Can you identify the characteristic equation and its roots?
 
  • #3
This is all what is given. I have not solved a 3 degree recurrence relation before.
 
  • #4
From the linear homogeneous recurrence, you may obtain the characteristic equation:

\(\displaystyle r^3-2r^2-r+2=0\)

Now, you want to factor this to get its 3 roots. What do you find?
 
  • #5
I found
r=2
r=1
r=-1

But how did you find the characteristic polynomial equation. I tried, but i got stuck we replace a sub n -1 with r sub n-1. I didn't know what to do next? To get the complete characteristic polynomial.
 
  • #6
Essentially we want to find a solution of the form:

\(\displaystyle a_n=r^n\)

Substituting this solution into the recurrence, we obtain:

\(\displaystyle r^n=2r^{n-1}+r^{n-2}-2r^{n-3}\)
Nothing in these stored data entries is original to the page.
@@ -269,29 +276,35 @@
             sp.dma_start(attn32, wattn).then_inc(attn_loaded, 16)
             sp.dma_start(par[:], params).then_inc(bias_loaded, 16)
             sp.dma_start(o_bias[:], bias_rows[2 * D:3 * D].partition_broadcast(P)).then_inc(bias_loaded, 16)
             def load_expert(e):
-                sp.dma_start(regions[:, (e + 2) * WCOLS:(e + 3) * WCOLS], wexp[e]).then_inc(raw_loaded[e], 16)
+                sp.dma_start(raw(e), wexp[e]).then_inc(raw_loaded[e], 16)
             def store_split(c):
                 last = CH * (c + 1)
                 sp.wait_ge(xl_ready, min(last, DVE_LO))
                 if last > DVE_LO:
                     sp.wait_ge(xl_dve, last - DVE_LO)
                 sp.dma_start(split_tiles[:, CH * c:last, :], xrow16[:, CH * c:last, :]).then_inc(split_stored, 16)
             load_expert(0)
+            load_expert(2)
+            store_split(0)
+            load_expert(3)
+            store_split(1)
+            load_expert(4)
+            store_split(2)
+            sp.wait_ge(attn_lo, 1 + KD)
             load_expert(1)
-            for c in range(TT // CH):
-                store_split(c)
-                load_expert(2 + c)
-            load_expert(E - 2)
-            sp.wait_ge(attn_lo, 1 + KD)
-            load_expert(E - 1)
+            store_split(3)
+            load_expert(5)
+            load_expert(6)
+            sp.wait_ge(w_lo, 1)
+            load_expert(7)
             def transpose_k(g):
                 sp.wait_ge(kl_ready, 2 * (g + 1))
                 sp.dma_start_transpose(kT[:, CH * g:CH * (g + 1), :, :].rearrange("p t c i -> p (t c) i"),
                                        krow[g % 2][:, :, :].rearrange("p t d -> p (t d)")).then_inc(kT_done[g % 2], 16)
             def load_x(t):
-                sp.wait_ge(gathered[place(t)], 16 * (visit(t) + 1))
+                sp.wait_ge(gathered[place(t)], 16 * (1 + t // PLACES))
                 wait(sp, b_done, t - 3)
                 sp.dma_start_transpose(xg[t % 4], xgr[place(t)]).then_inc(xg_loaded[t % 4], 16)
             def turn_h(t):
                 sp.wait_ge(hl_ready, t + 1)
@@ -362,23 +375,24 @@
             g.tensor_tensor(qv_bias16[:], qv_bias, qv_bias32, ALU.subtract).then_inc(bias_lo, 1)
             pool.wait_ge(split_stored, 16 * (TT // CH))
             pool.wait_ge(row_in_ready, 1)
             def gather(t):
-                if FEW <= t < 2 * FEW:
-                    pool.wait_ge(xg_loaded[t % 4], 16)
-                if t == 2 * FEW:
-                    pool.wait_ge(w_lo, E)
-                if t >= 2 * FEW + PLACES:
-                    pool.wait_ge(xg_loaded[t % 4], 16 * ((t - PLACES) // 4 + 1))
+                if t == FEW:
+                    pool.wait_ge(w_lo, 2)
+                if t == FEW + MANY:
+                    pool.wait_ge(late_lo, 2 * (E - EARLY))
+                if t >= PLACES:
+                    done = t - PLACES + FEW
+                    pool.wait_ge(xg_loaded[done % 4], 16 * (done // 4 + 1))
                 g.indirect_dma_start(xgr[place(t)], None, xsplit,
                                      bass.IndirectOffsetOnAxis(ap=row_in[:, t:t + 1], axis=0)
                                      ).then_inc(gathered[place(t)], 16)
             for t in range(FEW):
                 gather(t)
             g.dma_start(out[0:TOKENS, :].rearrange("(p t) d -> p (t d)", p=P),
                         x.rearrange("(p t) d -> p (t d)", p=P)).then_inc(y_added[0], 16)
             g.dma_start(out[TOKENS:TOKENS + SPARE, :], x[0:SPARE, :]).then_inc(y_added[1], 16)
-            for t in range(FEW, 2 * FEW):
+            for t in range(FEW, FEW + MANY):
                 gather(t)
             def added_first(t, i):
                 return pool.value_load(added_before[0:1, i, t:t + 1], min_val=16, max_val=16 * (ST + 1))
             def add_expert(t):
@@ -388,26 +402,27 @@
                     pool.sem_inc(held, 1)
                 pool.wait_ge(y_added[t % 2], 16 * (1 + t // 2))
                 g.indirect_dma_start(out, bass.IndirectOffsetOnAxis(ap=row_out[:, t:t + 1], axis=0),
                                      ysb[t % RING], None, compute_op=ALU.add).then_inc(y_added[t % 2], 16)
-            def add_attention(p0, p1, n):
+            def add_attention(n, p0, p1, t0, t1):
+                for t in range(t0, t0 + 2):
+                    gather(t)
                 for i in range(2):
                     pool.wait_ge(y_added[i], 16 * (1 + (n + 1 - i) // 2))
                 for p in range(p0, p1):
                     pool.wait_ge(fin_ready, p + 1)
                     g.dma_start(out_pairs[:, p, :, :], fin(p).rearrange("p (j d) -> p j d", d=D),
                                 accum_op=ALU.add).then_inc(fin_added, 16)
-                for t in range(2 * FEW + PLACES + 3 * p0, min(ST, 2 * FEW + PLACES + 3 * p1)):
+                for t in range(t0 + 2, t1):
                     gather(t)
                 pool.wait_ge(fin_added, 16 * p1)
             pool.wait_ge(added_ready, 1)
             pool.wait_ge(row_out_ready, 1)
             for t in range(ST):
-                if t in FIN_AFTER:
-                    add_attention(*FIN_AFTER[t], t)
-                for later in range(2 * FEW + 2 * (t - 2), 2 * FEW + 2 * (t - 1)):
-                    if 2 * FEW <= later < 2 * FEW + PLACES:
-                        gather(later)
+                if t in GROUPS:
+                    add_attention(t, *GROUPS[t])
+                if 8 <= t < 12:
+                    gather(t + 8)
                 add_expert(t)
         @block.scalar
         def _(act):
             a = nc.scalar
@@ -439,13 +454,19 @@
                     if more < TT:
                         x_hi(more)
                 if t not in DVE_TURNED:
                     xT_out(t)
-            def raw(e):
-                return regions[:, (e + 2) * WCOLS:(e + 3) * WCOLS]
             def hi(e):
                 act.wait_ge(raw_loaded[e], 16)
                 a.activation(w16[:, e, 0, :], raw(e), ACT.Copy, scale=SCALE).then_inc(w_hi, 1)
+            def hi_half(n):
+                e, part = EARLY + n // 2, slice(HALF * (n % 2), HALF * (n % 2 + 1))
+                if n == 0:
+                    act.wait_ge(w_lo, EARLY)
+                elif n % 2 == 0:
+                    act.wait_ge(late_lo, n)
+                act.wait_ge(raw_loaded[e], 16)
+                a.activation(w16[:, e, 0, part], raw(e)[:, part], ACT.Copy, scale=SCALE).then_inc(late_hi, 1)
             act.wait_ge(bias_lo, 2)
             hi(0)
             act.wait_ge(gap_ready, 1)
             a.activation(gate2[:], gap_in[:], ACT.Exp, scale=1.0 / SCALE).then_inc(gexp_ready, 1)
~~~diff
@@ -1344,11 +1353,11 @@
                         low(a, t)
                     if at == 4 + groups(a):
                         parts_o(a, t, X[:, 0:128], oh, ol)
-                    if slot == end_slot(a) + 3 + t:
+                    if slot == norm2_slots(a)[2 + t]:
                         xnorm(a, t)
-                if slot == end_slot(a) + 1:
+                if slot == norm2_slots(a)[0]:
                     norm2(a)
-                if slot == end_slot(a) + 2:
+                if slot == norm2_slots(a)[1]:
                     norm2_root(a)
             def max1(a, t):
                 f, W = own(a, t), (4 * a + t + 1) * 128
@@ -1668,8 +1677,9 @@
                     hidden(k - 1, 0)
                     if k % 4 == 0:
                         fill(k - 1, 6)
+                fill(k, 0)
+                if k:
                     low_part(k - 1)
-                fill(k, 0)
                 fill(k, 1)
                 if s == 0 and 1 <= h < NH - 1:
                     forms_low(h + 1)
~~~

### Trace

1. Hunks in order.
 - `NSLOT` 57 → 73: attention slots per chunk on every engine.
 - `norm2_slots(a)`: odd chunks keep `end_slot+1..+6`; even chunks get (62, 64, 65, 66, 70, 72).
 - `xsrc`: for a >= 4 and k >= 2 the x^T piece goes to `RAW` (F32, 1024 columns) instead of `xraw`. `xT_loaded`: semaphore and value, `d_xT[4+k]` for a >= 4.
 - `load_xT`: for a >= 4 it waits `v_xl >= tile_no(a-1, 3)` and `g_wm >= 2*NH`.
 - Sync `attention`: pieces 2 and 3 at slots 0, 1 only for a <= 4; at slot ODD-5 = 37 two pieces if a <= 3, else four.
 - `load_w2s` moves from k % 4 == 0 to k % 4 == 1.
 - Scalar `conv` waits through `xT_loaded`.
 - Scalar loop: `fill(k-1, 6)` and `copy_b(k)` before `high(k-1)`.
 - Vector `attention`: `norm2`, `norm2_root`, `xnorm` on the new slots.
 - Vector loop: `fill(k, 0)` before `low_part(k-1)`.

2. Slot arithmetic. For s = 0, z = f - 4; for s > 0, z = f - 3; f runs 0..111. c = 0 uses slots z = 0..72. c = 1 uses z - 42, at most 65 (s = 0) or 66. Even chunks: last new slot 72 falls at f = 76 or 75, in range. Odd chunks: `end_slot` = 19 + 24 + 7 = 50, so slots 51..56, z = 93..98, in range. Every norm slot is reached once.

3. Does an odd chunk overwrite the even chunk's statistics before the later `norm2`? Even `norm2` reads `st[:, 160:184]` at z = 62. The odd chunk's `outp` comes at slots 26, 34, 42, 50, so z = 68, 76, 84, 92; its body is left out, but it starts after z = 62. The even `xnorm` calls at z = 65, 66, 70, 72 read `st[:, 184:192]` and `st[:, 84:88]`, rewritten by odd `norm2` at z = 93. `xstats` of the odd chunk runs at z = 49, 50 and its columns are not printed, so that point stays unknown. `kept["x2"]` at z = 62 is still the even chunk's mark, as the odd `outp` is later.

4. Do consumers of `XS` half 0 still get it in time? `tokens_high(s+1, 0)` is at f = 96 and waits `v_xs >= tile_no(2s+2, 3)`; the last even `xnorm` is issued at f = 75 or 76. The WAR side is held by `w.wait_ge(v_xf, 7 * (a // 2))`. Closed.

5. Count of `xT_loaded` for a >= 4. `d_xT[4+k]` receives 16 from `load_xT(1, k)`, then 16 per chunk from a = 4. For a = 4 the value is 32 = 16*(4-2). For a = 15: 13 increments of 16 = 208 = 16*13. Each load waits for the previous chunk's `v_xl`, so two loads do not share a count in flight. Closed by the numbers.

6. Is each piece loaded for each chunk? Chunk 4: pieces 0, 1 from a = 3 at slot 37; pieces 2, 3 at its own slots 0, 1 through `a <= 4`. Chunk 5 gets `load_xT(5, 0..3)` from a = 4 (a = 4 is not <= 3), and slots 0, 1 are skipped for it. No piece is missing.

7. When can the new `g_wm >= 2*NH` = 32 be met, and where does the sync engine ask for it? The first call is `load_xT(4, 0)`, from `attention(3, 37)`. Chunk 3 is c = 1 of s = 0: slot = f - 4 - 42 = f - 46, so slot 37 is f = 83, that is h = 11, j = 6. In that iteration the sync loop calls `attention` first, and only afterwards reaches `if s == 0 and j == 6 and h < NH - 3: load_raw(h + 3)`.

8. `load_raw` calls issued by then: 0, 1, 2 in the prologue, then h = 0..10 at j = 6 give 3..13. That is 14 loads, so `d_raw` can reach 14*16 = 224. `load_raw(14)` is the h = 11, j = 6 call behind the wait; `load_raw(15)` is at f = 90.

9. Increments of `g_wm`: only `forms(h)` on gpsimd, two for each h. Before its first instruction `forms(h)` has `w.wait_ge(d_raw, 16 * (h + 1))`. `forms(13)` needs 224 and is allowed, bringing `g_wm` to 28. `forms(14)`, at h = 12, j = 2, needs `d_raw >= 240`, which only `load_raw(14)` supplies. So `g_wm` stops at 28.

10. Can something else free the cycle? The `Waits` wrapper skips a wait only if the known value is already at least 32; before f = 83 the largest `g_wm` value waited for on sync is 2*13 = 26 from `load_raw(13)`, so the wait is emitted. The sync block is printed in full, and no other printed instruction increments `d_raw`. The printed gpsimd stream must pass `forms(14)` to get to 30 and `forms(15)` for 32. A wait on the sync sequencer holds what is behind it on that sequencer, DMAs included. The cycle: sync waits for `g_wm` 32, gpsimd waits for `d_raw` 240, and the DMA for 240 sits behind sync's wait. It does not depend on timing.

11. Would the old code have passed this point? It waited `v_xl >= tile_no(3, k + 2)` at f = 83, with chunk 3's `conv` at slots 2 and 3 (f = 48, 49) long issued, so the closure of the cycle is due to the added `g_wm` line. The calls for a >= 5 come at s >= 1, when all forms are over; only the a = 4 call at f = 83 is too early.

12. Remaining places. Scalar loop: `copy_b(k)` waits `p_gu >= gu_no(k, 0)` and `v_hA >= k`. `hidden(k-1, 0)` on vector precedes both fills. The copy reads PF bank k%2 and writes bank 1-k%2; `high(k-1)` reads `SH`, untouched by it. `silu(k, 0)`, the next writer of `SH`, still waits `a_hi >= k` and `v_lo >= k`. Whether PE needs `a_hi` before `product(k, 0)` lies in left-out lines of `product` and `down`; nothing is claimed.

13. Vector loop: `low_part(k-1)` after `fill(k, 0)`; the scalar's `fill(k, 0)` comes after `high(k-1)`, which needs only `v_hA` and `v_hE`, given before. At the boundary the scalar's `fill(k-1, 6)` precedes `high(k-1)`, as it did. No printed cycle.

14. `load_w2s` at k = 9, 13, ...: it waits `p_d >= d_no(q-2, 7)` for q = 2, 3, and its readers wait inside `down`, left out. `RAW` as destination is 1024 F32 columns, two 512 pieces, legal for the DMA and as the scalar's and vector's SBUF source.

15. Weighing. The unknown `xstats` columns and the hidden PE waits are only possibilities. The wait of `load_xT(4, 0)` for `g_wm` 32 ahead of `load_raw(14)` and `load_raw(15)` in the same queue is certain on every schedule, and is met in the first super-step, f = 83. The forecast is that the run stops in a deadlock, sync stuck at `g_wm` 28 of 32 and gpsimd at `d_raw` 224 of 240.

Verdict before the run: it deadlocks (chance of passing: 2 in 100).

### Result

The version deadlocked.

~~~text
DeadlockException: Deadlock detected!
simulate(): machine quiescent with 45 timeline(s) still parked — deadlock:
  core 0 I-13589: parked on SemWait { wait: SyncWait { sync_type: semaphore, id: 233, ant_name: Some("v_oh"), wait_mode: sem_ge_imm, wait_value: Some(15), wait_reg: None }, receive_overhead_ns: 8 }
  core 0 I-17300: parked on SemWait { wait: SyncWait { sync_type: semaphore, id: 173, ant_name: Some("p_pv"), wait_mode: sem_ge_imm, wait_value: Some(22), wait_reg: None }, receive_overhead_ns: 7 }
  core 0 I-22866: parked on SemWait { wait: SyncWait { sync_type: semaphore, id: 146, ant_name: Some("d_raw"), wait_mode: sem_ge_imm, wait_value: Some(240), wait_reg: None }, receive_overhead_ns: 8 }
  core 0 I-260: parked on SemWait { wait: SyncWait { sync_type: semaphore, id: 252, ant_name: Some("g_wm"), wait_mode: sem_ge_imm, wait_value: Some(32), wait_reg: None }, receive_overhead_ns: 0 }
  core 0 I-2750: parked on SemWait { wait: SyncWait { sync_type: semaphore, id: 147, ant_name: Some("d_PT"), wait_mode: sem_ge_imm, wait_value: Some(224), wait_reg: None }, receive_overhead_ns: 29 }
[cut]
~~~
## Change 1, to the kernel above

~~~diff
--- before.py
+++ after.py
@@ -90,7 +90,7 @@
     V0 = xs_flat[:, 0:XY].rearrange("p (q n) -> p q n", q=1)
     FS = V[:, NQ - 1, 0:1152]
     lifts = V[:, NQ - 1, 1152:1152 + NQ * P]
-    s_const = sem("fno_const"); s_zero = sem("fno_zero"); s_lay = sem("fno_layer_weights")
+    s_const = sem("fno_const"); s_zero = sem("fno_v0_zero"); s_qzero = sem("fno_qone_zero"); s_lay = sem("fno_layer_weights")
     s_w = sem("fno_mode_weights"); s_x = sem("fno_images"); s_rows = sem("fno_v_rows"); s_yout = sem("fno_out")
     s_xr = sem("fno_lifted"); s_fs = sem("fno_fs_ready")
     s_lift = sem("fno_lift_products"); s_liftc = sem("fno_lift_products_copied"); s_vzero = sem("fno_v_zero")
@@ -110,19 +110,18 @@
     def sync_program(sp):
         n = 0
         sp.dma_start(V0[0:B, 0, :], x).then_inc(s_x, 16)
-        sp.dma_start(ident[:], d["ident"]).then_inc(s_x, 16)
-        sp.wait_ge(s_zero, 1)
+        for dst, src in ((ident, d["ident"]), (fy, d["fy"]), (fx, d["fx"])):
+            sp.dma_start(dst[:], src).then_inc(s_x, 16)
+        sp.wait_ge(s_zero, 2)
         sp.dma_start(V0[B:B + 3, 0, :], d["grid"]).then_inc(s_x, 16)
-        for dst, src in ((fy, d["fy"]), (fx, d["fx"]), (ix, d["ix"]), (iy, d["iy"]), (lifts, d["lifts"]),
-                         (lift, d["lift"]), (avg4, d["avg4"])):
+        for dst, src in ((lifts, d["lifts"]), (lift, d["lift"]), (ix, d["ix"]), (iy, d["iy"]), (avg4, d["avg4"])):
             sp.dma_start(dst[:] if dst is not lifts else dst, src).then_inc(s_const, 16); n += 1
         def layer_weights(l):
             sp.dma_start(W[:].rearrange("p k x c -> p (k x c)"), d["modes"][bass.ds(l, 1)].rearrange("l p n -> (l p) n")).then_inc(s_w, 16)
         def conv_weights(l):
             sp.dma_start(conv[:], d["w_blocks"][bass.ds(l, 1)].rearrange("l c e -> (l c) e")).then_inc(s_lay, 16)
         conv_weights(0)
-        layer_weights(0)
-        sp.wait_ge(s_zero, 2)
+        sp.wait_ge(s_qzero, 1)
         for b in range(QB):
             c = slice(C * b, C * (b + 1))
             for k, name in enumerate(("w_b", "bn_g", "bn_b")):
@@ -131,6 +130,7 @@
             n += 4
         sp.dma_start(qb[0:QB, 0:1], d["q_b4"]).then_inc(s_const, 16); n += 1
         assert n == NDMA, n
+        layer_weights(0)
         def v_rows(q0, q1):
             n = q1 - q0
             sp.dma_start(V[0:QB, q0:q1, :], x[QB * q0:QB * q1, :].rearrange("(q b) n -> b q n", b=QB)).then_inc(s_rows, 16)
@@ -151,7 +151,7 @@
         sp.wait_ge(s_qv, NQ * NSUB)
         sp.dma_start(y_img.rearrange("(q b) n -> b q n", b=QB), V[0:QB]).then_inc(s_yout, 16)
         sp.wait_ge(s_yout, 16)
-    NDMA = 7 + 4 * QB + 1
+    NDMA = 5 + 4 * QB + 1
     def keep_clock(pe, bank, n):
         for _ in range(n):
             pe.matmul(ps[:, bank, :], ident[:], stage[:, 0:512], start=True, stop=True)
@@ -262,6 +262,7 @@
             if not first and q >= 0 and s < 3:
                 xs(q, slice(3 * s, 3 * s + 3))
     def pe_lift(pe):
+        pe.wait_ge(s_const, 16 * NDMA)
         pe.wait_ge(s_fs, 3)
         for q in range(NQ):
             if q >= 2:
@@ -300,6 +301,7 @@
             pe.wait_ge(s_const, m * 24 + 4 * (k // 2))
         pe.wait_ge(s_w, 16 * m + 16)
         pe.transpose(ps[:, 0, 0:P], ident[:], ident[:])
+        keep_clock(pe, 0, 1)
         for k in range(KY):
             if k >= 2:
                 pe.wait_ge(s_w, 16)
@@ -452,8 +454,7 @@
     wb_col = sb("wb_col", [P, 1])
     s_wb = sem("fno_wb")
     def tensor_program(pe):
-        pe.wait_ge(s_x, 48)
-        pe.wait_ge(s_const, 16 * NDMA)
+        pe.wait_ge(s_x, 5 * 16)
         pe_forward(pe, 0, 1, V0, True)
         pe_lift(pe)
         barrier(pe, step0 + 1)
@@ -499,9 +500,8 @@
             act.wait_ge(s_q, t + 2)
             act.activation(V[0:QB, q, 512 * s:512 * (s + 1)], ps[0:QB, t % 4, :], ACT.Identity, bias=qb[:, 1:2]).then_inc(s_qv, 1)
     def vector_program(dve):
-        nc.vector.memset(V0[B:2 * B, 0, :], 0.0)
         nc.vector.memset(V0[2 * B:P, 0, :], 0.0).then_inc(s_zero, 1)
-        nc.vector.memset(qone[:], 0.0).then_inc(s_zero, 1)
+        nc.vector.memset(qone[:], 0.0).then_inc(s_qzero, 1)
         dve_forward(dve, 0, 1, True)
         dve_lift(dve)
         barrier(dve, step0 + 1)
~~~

Now, dividing through by $r^{n-3}\ne0$ we obtain:

\(\displaystyle r^3=2r^3+r-2\)

And arranged in standard form, we have:

\(\displaystyle r^3-2r^3-r+2=0\)

Now that you have the characteristic roots, can you state the form of the general solution?
 
  • #7
Got it. Did the roots i find are correct?
 
  • #8
yakin said:
Got it. Did the roots i find are correct?

Yes, you have the correct roots. So, you want to use these roots to construct the 3-parameter general solution, and then use the given initial values to determine the parameters. You will get a 3X3 linear system of equations to solve.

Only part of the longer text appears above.